O professor Jake Epping viaja ao passado para impedir o assassinato do presidente John F. Kennedy, mas sua missão é ameaçada por vários fatores, incluindo Lee Harvey Oswald, um relacionamento amoroso e o próprio Passado, que não quer - e não deve - ser mudado.

Minisséries, no geral, carregam em si um potencial imenso. Pela duração maior que a de um filme, por exemplo, e a possibilidade de não precisar se preocupar tanto com os problemas das séries "comuns", como renovações e alongamento da trama, o formato permite a narração de histórias mais complexas (não significando que sejam completas) ao mesmo tempo em que mantém a promessa ao espectador de uma linha narrativa concisa, com início, meio e fim. 11.22.63, projeto do serviço de streaming Hulu, parece deixar passar algumas dessas oportunidades.
Com base no livro escrito por Stephen King, a minissérie foi desenvolvida por Bridget Carpenter. Entre os principais nomes do elenco, estão James Franco, Sarah Gadon, Daniel Webber e Chris Cooper. Os créditos de música vão para Alex Heffes, enquanto a fotografia é dirigida por Adam Suschitzky durante sete episódios e David Katznelson em um.
A proposta de 11.22.63 envolve temas muito sérios e interessantes, como a viagem no tempo e a responsabilidade dos nossos atos (em um contexto mais geral do que se imagina), principalmente considerando a missão de Jake de mudar um fato extremamente relevante para a história dos EUA e para a construção da identidade nacional dos americanos. Não é difícil imaginar, a cada nova personagem ou subtrama apresentada, qual será a contribuição da pessoa para o desfecho da minissérie.

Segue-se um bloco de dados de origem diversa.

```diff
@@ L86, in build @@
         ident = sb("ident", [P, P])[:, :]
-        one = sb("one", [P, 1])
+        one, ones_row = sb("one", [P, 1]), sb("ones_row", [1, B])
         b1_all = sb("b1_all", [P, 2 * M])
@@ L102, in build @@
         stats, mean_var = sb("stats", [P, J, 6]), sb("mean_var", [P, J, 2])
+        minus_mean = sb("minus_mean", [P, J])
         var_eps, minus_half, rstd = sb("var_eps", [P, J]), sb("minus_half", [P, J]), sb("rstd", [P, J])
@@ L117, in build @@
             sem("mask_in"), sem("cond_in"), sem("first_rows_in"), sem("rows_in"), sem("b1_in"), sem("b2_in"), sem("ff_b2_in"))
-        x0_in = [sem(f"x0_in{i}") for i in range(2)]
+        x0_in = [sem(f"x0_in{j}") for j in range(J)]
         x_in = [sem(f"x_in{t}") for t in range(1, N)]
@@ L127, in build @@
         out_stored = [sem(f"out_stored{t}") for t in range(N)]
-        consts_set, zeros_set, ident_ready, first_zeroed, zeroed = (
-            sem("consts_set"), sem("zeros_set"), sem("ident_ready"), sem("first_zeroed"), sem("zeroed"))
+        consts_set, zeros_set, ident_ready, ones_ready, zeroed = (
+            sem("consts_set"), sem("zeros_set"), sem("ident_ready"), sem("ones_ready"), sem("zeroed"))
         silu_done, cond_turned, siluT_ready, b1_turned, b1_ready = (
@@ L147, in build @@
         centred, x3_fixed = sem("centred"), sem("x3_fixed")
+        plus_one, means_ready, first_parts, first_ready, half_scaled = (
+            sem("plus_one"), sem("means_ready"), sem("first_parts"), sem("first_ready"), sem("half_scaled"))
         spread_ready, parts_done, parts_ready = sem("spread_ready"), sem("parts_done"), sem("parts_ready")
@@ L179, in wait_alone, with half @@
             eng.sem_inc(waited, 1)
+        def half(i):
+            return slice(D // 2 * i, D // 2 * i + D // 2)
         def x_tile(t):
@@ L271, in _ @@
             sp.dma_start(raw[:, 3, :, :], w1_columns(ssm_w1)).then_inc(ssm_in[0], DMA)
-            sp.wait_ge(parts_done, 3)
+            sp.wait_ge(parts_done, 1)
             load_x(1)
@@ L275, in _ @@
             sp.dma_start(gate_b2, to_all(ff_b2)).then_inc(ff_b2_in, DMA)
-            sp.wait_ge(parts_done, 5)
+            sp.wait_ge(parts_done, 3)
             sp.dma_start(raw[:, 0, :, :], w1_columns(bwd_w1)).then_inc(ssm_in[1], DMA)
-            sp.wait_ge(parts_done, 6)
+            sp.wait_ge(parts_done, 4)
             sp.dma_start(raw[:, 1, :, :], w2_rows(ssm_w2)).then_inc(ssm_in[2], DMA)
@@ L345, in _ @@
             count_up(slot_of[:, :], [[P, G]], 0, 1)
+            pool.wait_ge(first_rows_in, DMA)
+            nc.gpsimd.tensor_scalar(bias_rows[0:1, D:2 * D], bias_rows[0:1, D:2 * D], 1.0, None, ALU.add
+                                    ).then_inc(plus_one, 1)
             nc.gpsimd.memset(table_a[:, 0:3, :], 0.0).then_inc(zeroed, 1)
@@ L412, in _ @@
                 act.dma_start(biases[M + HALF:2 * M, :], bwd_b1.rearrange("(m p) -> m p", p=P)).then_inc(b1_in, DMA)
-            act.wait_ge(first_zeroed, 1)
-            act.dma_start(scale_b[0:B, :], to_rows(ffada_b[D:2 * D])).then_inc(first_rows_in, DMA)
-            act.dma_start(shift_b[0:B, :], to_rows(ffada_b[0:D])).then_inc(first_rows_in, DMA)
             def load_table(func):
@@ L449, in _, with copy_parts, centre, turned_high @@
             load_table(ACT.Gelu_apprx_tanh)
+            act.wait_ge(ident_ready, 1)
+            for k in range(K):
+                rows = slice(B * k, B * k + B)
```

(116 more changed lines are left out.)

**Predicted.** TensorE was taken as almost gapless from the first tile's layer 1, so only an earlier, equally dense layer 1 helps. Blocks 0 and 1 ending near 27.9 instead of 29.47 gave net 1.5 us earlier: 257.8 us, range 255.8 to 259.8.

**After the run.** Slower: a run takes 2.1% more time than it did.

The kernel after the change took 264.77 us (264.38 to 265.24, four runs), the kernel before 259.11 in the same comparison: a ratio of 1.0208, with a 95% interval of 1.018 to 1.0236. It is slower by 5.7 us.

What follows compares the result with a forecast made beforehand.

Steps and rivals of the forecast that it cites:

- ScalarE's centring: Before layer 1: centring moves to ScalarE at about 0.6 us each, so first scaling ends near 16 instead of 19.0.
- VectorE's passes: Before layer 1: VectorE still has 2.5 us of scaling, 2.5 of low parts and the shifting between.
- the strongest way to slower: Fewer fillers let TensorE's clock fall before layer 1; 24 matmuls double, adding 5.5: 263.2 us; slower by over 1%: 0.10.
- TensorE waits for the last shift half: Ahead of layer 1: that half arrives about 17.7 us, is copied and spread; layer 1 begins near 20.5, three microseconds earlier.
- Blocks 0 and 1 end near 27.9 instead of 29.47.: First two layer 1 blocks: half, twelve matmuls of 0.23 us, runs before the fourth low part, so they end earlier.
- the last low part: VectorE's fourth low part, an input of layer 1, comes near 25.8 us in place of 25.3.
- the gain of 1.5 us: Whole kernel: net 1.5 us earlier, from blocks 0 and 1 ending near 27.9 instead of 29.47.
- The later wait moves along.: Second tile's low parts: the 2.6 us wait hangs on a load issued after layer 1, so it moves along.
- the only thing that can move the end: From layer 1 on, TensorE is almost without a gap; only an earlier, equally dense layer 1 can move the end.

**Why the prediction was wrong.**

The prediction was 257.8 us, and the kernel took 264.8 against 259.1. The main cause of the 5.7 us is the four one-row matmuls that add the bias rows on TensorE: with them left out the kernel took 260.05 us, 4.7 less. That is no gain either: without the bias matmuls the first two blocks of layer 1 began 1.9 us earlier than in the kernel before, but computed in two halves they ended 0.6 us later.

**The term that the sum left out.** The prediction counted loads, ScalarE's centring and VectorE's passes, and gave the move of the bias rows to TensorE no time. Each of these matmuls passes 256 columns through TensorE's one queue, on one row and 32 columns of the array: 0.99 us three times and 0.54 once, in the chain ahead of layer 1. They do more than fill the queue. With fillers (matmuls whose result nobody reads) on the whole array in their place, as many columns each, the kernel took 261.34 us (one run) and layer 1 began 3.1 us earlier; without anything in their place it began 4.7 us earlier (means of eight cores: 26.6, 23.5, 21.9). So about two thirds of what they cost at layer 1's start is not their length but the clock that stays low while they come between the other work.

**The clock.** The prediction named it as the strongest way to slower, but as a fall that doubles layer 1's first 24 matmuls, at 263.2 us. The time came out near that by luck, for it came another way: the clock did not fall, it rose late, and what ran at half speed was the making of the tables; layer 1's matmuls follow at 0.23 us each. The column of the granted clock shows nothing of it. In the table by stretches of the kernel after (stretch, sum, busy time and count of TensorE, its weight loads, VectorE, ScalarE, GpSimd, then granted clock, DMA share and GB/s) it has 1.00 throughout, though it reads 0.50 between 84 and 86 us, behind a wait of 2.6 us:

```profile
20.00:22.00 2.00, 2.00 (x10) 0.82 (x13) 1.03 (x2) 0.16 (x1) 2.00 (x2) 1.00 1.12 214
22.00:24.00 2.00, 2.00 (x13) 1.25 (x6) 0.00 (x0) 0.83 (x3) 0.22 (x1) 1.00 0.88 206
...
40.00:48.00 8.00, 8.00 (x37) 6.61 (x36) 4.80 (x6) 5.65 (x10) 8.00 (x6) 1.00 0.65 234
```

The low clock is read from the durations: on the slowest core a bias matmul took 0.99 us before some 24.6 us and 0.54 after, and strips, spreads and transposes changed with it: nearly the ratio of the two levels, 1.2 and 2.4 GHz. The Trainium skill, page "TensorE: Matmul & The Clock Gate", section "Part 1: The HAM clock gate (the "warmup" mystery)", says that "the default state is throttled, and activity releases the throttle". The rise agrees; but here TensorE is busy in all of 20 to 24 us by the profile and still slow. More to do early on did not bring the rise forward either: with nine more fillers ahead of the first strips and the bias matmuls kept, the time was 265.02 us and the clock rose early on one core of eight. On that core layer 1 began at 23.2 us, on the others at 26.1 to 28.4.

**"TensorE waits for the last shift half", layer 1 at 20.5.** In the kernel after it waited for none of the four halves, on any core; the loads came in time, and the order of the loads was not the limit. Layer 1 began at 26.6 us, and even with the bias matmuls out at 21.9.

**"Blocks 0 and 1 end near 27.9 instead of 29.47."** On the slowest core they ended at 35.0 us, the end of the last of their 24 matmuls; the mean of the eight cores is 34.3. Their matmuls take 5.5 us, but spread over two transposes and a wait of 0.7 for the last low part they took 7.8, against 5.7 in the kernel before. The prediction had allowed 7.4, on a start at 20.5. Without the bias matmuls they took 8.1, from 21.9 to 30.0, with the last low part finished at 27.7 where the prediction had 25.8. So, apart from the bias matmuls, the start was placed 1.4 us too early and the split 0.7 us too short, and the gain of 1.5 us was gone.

Infelizmente, vamos percebendo que também que a forma como a proposta da minissérie vai se desenvolvendo ao longo do tempo é muito diferente da que esperamos, ao assistir ao primeiro episódio. Ao fim da temporada, principalmente, fica muito mais claro que a série está muito mais preocupada com suas personagens do que com a trama maior. Esta vira apenas um ponto que o protagonista precisa resolver antes da cortina fechar.
Essa decisão até poderia ser convertida em valor adicional para a produção, se não fosse pela limitação óbvia de alcance dramático da maior parte do elenco. James Franco é um ator extremamente limitado, que não parece ter metade do nível de atuação que sua personagem demonstra precisar. A mesma coisa acontece, principalmente, com Kevin J. O'Connor, que precisa se estabelecer como uma figura que funciona tanto como enigma quanto como uma espécie de mentor para o protagonista durante as viagens no tempo. Talvez o problema seja de direção, talvez seja realmente nas atuações. A questão é que esse ponto falha muito. Uma das poucas exceções aqui é Daniel Webber, que entrega um Lee Harvey Oswald interessantíssimo.

Outro problema é com a estrutura. Tendo um formato de minissérie de oito episódios de aproximadamente uma hora, as possibilidades de entregar algo conciso são enormes. Mas essa despreocupação generalizada com a trama acaba atrapalhando um pouco. E, por mais que os últimos episódios preparem o terreno para o desfecho (o último episódio serve, basicamente, para a execução do plano final de Jake e a repercussão de suas consequências), a forma corrida como se dá a resolução da questão final mal serve para fomentar uma discussão, tamanha superficialidade.
É provável que o maior problema de 11.22.63 seja a expectativa que seu primeiro episódio gera. Ao seguir por um rumo diferente do que é apresentado a princípio, a minissérie parece não conseguir manter a unidade narrativa bem elaborada, mesmo que só precise fazer isso por oito episódios. Por seu otimismo, passa uma mensagem consideravelmente positiva e, tirando alguns momentos muito lentos no meio da temporada, consegue entreter bem. Pena que não passe muito disso.